Девятого ноября 1982 года Брежнев появился в здании ЦК КПСС на Старой площади в начале одиннадцатого[4]. По отработанной схеме у лифта на третьем этаже его встретил заместитель начальника личной охраны Генерального Владимир Тимофеевич Медведев, была смена его группы телохранителей (или, по официальной терминологии, «прикрепленных»; она состояла из трех человек).
Леонид Ильич вышел из лифта вполне бодрым, осеннее темно-синее пальто распахнуто, в левой руке ондатровая шапка. Увидев телохранителя, улыбнулся, протягивая руку, сказал:
— Здравствуй, Володя.
Владимир Тимофеевич служил в личной охране главы государства уже четырнадцать лет, с 1968 года, и был в семье Брежневых своим человеком, почти родным — его там любили и полностью доверяли ему.
— Доброе утро, Леонид Ильич.— Медведев знает, что нужно спросить у Хозяина, дабы у того улучшилось настроение: — Как охота?
— Хорошо.
От лифта до кабинета Генерального — метров сорок. Апартаменты состоят из трех помещений: приемная, сам кабинет и комната отдыха, в ней стоят тахта, стол, кресла, полки с книгами, дверь в туалет.
Владимир Тимофеевич проводил Брежнева, слегка поддерживая его, в комнату отдыха, помог раздеться.
Отдышавшись, сидя в кресле, Леонид Ильич, трудно поднявшись, сказал:
— Пойду поработаю — И отправился в кабинет.
Медведев перешел в приемную. Он обратил внимание на то, что в этот день к Генеральному никто не заходил. Только однажды появился Константин Устинович Черненко с озабоченным пасмурным лицом, пробыл в кабинете Брежнева всего несколько минут и ушел, тяжело, с хрипом дыша.

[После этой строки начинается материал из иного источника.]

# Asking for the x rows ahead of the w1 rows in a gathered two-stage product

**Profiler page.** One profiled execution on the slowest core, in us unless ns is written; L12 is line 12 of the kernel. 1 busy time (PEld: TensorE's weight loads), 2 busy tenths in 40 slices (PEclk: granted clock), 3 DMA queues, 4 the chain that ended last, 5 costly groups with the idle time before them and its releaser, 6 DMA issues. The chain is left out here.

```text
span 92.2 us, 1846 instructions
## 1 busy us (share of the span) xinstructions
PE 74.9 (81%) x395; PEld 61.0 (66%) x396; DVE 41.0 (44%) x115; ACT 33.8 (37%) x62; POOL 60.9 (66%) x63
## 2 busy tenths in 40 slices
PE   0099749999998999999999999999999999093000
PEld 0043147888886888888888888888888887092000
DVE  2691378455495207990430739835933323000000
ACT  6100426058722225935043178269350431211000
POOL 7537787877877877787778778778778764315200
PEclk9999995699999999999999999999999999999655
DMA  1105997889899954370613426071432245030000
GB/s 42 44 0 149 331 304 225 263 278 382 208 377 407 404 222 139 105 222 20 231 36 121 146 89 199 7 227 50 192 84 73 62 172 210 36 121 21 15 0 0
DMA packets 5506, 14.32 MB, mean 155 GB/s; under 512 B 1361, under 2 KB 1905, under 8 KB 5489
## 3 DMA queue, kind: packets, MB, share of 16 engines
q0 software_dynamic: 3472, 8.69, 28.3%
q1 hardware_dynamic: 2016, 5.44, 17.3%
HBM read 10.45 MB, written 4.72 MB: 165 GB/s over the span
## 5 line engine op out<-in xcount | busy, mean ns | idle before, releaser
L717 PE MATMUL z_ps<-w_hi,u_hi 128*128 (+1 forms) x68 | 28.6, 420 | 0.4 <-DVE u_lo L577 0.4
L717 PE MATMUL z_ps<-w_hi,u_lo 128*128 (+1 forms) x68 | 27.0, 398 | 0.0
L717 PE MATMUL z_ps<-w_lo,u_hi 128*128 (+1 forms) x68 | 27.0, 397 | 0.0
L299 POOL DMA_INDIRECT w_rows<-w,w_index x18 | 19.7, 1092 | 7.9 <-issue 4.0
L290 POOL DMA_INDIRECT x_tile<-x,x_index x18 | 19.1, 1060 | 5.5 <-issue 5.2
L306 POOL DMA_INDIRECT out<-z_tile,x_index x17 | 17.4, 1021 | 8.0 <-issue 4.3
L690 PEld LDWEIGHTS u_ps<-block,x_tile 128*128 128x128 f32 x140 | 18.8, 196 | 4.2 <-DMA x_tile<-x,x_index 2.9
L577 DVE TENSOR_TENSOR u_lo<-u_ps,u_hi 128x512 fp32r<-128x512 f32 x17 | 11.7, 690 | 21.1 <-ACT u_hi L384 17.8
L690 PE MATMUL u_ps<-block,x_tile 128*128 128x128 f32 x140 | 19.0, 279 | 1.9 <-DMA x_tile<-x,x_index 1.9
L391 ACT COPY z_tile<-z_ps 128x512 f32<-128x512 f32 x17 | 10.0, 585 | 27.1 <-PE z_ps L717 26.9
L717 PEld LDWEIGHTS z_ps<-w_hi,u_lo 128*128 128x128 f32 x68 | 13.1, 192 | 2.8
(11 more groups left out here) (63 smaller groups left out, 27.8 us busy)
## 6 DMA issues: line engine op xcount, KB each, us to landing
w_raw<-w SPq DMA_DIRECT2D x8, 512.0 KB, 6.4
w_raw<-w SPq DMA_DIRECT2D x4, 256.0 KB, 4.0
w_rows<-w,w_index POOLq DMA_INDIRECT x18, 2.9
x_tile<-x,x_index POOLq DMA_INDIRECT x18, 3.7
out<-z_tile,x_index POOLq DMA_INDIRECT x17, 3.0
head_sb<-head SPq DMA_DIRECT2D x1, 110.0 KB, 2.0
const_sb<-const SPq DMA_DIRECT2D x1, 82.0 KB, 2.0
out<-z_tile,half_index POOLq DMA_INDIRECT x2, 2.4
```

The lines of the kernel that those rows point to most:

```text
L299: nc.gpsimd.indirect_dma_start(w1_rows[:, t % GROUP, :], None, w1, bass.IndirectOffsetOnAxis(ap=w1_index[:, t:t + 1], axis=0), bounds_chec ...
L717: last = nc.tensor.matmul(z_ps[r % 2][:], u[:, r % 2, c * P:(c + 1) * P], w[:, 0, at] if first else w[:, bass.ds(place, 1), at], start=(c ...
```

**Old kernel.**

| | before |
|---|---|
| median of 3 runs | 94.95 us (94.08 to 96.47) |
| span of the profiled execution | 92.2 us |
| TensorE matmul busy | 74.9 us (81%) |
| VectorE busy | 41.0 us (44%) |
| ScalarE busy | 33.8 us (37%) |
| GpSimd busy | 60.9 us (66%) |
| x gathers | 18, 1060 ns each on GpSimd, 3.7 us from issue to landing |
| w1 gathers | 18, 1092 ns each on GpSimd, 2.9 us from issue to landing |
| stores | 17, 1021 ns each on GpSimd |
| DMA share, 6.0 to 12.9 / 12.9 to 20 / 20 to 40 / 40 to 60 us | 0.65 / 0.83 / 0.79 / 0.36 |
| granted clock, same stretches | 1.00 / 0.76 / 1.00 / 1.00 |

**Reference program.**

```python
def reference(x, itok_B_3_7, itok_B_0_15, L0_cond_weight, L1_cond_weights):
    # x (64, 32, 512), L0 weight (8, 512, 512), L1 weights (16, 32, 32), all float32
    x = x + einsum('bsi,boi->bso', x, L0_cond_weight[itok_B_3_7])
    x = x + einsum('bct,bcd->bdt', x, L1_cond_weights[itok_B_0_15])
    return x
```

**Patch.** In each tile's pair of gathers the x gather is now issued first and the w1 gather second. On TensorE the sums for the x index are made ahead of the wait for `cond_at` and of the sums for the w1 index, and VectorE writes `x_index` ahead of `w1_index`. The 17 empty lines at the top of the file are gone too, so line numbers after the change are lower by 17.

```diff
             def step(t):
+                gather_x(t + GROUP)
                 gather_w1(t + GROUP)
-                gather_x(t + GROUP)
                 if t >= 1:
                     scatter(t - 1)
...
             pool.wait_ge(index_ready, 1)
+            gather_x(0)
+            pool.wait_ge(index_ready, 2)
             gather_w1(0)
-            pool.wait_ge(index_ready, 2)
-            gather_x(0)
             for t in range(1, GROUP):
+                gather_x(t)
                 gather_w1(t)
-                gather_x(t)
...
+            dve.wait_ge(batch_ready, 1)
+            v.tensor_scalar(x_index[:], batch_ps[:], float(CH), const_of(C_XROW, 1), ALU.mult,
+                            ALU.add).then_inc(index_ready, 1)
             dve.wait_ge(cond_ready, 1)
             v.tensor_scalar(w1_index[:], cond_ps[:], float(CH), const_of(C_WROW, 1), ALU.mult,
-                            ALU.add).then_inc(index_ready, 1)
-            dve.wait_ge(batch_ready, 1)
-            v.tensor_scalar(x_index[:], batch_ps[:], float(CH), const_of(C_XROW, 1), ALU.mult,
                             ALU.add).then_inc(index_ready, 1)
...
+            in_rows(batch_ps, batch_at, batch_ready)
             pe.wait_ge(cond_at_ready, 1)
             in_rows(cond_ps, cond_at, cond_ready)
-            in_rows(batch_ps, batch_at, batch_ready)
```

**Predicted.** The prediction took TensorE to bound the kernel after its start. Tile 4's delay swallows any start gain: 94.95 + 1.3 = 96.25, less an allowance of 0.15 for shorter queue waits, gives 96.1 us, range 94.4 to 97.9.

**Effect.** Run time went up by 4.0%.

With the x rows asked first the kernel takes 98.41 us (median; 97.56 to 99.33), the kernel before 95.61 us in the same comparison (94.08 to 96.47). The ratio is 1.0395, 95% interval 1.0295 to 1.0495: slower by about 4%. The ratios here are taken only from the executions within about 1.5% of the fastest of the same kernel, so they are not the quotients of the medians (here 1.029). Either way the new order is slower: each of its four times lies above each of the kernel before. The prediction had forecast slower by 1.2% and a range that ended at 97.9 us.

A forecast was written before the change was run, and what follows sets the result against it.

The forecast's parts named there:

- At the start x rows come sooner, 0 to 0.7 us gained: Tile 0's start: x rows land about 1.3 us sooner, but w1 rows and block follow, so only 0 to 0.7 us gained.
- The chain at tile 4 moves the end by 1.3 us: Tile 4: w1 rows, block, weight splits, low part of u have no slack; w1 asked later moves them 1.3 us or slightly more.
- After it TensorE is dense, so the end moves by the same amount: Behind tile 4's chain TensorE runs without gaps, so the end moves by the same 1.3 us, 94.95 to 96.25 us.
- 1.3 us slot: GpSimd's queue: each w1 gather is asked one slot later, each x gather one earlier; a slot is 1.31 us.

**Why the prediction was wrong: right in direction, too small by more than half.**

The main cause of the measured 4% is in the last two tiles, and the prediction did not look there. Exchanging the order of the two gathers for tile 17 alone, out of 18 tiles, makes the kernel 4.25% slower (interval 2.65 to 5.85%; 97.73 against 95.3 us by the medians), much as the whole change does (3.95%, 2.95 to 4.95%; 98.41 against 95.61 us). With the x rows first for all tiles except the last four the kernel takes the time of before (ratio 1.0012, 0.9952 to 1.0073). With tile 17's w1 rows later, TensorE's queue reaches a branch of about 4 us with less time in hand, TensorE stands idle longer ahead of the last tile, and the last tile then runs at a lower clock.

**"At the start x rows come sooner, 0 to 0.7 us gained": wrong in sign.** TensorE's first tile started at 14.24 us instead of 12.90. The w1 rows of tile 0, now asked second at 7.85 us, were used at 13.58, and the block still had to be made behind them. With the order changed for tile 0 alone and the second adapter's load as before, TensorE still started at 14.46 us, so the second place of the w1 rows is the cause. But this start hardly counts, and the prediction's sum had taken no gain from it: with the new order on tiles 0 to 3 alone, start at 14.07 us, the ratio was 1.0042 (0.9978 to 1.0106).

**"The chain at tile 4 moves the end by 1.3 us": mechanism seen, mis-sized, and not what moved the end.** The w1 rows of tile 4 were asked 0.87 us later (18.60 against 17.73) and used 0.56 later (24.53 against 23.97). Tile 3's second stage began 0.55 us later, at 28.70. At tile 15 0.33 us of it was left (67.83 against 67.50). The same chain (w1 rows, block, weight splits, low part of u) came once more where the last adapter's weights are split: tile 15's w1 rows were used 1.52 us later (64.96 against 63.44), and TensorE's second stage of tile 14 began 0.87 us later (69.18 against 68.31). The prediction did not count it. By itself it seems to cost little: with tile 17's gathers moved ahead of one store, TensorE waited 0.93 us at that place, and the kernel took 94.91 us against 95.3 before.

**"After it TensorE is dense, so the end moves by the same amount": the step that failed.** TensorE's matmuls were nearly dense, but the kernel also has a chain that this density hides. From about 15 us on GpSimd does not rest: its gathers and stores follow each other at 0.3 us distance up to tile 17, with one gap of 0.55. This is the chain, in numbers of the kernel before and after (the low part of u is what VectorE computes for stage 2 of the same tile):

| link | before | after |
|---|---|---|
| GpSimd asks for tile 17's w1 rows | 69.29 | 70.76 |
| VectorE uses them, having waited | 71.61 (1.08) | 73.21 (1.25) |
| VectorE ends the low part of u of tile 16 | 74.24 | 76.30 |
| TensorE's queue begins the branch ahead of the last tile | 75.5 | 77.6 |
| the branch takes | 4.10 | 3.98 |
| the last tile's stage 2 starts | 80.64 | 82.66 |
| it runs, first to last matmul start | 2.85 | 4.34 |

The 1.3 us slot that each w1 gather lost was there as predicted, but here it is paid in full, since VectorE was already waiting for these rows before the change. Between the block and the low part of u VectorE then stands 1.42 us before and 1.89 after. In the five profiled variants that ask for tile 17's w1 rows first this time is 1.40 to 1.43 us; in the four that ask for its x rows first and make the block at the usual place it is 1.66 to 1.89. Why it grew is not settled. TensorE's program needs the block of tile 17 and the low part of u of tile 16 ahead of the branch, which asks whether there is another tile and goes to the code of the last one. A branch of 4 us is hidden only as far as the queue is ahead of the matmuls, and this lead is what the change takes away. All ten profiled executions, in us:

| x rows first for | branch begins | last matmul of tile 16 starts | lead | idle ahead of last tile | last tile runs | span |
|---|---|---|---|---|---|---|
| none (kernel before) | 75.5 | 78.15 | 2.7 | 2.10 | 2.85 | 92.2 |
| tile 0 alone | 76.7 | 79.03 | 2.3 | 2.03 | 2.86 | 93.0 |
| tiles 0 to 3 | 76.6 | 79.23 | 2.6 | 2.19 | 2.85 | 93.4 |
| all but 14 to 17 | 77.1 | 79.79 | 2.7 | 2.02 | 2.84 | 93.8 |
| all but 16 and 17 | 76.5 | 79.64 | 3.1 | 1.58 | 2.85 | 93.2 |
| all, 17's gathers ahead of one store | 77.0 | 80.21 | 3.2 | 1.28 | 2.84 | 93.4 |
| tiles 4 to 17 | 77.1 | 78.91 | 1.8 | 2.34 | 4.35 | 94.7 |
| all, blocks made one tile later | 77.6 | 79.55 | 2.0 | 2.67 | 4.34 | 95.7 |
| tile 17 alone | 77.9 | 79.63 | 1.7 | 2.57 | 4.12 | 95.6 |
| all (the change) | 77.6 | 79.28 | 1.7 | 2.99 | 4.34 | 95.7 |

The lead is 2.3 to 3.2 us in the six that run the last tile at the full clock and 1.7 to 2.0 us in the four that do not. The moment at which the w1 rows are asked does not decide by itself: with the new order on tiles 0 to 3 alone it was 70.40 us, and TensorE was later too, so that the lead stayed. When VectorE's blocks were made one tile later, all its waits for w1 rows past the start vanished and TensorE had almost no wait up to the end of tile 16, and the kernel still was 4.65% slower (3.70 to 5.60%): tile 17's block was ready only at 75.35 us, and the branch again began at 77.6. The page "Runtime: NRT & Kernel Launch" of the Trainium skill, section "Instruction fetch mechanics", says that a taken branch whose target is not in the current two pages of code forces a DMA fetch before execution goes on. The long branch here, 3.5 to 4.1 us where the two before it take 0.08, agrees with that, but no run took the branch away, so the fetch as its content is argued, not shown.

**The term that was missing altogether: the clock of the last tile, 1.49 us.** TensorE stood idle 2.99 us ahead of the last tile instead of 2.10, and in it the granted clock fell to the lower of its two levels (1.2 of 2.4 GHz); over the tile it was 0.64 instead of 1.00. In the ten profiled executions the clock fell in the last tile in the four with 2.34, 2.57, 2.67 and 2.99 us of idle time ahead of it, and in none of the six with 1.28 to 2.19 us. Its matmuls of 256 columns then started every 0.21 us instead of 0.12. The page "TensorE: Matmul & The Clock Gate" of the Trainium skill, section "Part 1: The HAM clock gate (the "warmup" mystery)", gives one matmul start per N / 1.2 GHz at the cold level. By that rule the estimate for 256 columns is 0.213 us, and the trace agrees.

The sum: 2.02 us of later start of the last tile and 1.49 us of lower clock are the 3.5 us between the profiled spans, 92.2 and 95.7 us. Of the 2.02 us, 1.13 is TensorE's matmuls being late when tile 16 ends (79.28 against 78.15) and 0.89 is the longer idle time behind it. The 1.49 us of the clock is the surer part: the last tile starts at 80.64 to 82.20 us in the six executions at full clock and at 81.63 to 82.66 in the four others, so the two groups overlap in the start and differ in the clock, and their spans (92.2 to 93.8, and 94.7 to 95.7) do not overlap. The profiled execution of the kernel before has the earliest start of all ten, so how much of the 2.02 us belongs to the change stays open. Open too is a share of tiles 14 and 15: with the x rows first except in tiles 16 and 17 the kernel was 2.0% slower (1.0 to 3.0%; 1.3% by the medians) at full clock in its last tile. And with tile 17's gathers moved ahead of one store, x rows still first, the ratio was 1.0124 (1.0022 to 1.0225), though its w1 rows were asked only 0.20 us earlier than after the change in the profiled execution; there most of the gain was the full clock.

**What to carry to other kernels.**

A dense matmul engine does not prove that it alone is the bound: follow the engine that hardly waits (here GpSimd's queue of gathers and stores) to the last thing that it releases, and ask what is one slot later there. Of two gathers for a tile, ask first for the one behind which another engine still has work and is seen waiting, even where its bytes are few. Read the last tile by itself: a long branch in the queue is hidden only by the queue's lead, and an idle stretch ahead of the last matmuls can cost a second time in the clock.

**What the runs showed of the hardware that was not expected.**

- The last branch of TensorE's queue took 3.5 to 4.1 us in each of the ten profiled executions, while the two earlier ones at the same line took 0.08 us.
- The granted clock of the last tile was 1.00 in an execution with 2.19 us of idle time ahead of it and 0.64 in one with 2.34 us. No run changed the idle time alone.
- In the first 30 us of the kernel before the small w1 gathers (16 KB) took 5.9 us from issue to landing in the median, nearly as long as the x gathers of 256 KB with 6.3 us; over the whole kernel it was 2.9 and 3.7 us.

В середине дня Леонид Ильич ушел обедать, а вернувшись, как всегда, прилег на тахту, ненадолго соснуть. Телефоны на два часа были переключены на приемную. Проснувшись, Леонид Ильич работал в своем кабинете с бумагами, с кем-то разговаривал по телефону.
В семь часов вечера в приемной прозвучало два звонка — телохранителю. Если нужен секретарь приемной — один звонок.
Владимир Тимофеевич вошел в кабинет.
— Забирай папку, портфель, поехали.
«Ясно, в Заречье,— понял телохранитель.— Генеральный предпочитает больше жить на даче, чем в своей городской квартире на Кутузовском проспекте, похоже, он не любит это жилище, которое представляет «начинку в пироге»: сверху — Андропов, внизу — Щелоков».
Скоростная езда до Заречья — дорога уже расчищена, «зеленая волна» включена: десять — пятнадцать минут.
…Приехали. Медведев в огромной прихожей помогает Брежневу снять пальто, провожает его на второй этаж, где спальня Леонида Ильича и Виктории Петровны и еще несколько спален для детей и внуков. Потом — на третий — там его рабочий кабинет. Поддерживая Брежнева за локоть, телохранитель чувствует, как тяжко дается его подопечному каждая ступенька. Так… Наконец-то кабинет. Папку на тумбочку, рядом — портфель. Теперь надо пулей вниз, к себе в служебный домик, чтобы доложить оперативному дежурному: «Мы на месте». В дверях Владимир Тимофеевич оглядывается: Леонид Ильич подошел к широкому окну, отодвинул занавеску…
[4] Приведенная в этом фрагменте прямая речь Брежнева взята из книги Владимира Медведева «Человек за спиной» (М.: Русская литература, 1994).